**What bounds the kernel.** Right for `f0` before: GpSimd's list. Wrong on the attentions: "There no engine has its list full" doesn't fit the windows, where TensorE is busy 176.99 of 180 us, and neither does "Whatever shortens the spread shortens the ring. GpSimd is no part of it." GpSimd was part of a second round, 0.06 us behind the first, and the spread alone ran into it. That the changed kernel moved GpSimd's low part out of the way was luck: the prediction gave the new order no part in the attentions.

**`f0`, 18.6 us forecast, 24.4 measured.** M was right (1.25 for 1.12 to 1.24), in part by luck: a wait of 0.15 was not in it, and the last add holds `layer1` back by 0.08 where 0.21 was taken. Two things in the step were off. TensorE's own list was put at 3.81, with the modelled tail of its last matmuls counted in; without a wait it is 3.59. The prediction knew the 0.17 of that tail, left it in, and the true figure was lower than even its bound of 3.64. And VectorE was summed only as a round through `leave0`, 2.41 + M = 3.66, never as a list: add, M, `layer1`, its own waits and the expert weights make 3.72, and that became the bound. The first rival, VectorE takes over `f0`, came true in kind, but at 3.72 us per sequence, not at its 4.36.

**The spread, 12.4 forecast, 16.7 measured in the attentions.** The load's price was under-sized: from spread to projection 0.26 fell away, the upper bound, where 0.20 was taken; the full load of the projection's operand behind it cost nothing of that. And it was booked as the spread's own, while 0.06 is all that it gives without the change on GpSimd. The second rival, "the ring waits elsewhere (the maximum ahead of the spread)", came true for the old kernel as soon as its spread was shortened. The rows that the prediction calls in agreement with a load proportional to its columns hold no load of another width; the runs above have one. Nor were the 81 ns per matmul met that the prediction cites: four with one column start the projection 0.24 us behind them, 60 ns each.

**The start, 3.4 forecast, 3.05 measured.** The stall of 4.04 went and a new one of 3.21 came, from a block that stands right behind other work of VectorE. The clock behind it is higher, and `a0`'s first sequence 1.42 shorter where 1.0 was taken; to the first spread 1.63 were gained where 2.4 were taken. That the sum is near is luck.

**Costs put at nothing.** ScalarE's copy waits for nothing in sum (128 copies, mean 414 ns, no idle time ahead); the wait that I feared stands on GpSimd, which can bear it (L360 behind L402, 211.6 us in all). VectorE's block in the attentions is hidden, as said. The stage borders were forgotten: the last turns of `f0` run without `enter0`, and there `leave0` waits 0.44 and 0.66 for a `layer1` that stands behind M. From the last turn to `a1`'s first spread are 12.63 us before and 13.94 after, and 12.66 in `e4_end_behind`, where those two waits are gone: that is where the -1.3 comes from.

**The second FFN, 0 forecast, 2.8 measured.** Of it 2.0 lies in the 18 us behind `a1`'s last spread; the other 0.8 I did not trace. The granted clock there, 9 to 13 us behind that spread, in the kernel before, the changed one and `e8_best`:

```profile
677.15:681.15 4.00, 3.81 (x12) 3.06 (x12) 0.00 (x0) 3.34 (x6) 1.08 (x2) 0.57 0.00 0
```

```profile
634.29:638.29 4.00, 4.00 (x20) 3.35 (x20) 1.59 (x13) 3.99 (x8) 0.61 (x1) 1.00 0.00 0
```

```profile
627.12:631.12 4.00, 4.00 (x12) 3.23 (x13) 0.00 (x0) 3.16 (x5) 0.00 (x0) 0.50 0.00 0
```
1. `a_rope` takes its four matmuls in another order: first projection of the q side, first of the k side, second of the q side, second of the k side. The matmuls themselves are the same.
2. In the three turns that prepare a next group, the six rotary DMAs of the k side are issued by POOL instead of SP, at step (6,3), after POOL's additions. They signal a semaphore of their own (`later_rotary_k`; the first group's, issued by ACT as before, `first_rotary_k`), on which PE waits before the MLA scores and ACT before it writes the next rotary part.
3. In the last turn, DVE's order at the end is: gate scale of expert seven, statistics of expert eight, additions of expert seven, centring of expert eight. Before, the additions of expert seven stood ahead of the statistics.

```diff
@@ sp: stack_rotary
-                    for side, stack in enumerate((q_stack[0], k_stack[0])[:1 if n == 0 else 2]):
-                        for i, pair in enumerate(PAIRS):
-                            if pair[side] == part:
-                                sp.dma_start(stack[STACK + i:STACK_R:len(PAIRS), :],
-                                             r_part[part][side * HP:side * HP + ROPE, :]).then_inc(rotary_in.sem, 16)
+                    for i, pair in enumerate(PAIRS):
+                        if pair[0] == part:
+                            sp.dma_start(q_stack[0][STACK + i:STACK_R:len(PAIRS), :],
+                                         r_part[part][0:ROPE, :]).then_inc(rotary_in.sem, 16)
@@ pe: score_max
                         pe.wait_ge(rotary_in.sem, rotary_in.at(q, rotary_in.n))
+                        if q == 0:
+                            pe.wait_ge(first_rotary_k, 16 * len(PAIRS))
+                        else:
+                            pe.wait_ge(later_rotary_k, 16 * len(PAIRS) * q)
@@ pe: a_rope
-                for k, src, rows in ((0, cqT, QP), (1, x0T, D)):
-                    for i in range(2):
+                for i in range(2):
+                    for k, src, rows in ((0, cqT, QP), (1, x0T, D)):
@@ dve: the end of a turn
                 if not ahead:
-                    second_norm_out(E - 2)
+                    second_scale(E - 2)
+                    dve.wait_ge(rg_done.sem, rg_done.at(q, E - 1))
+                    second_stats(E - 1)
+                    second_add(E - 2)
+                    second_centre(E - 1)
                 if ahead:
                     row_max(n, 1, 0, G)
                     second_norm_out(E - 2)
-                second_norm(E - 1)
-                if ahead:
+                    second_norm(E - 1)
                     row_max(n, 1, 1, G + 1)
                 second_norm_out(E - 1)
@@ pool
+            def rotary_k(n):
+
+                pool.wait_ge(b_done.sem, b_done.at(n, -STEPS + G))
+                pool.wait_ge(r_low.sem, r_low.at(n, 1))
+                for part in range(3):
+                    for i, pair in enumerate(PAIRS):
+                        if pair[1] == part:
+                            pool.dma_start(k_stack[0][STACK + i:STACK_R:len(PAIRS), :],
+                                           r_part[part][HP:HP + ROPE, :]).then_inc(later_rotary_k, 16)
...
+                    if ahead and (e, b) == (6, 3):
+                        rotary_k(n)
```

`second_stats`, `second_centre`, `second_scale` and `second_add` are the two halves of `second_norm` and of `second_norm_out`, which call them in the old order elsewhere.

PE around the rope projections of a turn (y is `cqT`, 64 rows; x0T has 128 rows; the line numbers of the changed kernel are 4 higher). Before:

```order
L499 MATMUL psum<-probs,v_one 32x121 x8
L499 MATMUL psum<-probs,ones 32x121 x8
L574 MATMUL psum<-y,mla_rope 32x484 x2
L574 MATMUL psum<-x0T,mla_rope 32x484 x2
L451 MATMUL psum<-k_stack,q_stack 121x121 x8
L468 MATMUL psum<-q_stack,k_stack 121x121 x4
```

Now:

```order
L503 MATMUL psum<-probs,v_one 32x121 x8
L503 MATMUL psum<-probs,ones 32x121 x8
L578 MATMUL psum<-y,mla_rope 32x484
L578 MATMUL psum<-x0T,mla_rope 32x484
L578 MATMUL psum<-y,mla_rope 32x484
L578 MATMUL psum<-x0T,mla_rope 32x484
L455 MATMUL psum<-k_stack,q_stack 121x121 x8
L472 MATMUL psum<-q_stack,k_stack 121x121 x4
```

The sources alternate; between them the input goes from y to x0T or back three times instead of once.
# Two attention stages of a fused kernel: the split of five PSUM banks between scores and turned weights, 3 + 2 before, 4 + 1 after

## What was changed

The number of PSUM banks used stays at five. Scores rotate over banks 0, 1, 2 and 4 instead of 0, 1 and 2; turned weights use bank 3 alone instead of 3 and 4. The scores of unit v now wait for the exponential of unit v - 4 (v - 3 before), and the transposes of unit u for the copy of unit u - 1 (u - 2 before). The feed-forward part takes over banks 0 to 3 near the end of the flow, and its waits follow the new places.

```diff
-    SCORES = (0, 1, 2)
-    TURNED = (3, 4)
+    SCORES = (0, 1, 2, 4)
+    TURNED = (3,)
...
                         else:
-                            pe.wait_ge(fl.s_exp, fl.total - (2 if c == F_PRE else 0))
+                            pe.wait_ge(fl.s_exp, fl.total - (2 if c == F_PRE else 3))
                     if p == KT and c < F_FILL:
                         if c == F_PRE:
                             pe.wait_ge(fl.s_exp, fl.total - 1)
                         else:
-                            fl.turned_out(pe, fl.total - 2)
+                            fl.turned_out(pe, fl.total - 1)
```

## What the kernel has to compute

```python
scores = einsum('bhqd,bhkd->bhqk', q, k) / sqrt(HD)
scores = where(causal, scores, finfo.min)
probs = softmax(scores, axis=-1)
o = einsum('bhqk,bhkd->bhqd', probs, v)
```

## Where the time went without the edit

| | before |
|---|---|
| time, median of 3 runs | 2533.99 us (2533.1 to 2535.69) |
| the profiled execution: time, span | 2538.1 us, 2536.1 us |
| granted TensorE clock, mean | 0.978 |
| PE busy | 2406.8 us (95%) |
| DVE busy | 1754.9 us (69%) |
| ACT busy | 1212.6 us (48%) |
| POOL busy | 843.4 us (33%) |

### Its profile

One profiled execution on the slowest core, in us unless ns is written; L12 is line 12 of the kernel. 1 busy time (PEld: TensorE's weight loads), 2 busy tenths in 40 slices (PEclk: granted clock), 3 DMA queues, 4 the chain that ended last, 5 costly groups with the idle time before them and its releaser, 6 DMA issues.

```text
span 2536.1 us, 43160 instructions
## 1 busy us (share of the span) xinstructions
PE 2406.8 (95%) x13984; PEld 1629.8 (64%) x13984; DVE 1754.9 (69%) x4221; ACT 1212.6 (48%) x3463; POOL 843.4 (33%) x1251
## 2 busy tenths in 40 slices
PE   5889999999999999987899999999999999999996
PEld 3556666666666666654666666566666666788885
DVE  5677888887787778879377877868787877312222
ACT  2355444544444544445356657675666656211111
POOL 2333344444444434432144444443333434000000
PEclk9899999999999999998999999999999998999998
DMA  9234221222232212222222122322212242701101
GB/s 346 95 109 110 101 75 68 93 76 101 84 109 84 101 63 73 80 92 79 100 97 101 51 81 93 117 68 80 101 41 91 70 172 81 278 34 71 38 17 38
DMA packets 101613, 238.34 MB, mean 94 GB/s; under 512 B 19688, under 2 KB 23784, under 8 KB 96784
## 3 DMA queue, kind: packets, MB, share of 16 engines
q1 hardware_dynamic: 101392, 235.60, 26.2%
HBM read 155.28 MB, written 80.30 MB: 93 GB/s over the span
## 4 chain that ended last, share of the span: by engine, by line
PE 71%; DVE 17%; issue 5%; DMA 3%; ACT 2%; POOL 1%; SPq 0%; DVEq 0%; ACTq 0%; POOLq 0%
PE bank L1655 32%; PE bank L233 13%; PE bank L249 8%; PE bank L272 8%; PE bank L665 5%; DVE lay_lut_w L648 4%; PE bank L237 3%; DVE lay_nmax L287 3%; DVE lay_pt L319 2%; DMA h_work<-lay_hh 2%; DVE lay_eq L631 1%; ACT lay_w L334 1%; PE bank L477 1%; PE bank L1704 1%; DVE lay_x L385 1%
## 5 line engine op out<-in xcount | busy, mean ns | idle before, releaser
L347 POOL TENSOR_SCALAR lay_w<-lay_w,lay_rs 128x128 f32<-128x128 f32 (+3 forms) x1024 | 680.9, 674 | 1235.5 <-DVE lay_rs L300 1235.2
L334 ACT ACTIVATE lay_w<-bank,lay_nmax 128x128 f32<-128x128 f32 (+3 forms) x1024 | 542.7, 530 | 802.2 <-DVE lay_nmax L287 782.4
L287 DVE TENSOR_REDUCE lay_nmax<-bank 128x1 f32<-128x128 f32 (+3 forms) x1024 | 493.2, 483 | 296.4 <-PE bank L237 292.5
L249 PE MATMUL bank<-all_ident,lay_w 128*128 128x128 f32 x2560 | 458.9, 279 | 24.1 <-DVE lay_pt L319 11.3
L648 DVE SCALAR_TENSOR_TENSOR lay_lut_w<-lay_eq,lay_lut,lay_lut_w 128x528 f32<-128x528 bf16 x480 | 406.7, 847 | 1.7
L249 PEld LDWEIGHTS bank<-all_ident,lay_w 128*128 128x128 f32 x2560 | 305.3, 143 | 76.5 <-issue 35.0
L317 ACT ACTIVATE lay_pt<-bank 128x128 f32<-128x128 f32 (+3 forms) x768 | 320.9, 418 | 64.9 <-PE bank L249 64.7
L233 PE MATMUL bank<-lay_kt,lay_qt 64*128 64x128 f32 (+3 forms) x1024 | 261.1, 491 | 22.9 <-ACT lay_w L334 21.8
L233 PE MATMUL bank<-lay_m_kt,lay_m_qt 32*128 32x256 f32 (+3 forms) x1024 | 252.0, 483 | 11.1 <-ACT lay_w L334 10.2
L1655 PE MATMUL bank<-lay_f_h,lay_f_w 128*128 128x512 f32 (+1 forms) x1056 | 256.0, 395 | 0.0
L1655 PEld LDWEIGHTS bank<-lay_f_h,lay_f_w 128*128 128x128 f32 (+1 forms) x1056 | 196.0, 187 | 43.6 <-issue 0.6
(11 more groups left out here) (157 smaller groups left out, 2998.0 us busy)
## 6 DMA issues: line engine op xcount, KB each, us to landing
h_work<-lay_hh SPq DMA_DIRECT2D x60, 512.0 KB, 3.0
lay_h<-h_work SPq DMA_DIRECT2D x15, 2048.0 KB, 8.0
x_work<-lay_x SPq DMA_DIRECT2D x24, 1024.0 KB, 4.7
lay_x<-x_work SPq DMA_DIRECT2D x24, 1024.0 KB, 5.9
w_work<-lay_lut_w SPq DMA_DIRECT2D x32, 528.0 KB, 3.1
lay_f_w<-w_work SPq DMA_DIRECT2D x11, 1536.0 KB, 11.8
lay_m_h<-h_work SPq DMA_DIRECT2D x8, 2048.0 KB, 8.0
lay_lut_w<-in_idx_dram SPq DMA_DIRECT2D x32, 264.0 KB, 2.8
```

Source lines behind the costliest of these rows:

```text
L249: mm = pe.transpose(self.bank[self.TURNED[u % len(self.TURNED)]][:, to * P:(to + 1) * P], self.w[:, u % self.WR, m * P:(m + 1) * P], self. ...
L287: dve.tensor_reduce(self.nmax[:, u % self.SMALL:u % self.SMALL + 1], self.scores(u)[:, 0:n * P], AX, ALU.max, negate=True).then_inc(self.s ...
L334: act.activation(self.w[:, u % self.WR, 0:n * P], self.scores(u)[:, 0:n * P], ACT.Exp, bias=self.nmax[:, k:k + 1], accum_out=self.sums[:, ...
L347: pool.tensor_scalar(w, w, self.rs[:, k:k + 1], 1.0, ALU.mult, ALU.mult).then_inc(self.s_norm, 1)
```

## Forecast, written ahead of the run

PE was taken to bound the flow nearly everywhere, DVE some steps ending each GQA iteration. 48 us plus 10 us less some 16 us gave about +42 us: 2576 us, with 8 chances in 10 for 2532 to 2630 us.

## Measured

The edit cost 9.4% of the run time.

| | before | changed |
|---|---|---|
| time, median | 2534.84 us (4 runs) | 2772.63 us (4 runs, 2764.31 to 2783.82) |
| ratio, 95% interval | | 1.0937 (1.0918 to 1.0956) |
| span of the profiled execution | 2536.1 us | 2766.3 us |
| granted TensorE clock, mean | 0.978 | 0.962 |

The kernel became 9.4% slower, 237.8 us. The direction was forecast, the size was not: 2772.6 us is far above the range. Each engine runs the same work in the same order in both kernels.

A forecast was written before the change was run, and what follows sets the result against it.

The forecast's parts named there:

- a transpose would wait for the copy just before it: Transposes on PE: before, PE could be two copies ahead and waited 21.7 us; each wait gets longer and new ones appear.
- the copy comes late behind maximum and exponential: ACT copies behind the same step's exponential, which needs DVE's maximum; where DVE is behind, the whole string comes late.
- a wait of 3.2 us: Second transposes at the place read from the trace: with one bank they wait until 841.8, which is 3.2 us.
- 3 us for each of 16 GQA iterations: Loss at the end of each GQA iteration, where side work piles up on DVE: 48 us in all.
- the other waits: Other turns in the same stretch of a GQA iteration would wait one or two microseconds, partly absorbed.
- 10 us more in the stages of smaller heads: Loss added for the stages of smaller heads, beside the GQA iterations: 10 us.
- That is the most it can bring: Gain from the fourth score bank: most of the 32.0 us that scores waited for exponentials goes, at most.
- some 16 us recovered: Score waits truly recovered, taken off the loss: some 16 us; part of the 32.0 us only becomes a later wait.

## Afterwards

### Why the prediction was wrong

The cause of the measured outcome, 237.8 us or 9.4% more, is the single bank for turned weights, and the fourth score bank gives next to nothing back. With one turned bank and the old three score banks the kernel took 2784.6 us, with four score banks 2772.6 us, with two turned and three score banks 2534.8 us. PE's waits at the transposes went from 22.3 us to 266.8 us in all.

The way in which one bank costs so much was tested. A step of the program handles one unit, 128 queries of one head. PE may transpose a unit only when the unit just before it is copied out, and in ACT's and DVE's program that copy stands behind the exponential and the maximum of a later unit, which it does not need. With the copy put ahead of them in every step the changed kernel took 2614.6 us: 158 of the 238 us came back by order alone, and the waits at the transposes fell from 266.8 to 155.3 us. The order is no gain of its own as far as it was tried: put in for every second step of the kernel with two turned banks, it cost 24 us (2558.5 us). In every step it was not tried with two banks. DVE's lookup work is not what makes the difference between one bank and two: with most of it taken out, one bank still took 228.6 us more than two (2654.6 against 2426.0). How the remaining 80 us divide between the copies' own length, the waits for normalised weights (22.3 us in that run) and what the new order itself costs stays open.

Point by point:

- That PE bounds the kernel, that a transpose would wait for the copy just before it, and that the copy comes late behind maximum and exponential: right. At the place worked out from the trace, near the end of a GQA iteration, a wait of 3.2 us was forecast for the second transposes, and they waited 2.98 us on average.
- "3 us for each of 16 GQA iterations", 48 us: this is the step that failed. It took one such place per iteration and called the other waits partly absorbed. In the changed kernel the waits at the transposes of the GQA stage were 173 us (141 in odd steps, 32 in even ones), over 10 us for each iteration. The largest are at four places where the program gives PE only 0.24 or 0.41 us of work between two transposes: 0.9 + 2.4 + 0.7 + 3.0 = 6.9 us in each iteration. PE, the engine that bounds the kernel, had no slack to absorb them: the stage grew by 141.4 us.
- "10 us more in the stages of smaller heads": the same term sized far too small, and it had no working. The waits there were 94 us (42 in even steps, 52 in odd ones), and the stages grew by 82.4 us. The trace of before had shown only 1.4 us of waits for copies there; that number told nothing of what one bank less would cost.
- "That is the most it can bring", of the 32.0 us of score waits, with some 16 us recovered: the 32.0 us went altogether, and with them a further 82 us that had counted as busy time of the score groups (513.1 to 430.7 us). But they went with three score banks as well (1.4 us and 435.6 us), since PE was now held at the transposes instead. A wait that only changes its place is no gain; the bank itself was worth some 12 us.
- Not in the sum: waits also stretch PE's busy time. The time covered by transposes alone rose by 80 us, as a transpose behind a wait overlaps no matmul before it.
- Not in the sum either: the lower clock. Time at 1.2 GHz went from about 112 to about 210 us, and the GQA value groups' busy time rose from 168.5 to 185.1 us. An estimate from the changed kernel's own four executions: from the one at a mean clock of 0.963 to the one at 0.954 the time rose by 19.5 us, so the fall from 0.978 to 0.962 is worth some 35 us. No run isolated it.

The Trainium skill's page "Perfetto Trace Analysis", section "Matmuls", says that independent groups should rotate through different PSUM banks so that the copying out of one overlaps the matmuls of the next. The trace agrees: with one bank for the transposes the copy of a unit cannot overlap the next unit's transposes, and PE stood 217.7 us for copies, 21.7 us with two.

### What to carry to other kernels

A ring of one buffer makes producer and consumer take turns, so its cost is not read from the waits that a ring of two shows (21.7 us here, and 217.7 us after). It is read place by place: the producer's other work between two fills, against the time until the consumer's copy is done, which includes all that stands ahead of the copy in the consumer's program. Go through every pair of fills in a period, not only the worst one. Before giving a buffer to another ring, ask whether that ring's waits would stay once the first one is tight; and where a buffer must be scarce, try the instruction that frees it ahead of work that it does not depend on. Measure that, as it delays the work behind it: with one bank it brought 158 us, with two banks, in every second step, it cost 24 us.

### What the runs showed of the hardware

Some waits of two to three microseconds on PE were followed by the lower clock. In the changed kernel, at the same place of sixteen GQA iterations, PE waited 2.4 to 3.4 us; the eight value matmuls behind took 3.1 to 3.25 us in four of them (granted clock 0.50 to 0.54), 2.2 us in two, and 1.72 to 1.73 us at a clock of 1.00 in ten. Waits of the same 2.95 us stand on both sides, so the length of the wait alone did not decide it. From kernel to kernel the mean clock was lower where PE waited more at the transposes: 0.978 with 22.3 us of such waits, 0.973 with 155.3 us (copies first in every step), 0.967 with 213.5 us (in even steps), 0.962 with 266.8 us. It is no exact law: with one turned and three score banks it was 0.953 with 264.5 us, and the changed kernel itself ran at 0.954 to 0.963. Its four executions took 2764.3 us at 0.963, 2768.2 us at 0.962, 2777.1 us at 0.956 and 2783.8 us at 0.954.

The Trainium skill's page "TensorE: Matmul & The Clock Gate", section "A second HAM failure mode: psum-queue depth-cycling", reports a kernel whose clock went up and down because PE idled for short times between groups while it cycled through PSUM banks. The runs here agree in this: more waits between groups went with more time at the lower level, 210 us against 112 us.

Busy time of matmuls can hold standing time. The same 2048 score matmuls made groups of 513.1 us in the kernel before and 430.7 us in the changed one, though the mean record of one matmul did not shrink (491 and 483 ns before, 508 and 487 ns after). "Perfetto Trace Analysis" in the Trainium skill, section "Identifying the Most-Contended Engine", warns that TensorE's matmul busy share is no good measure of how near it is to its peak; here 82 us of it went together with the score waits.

Work instruction
Where does the word "bhqk" appear in the records? Copy every line that holds it.

Solution to the problem
scores = einsum('bhqd,bhkd->bhqk', q, k) / sqrt(HD)
o = einsum('bhqk,bhkd->bhqd', probs, v)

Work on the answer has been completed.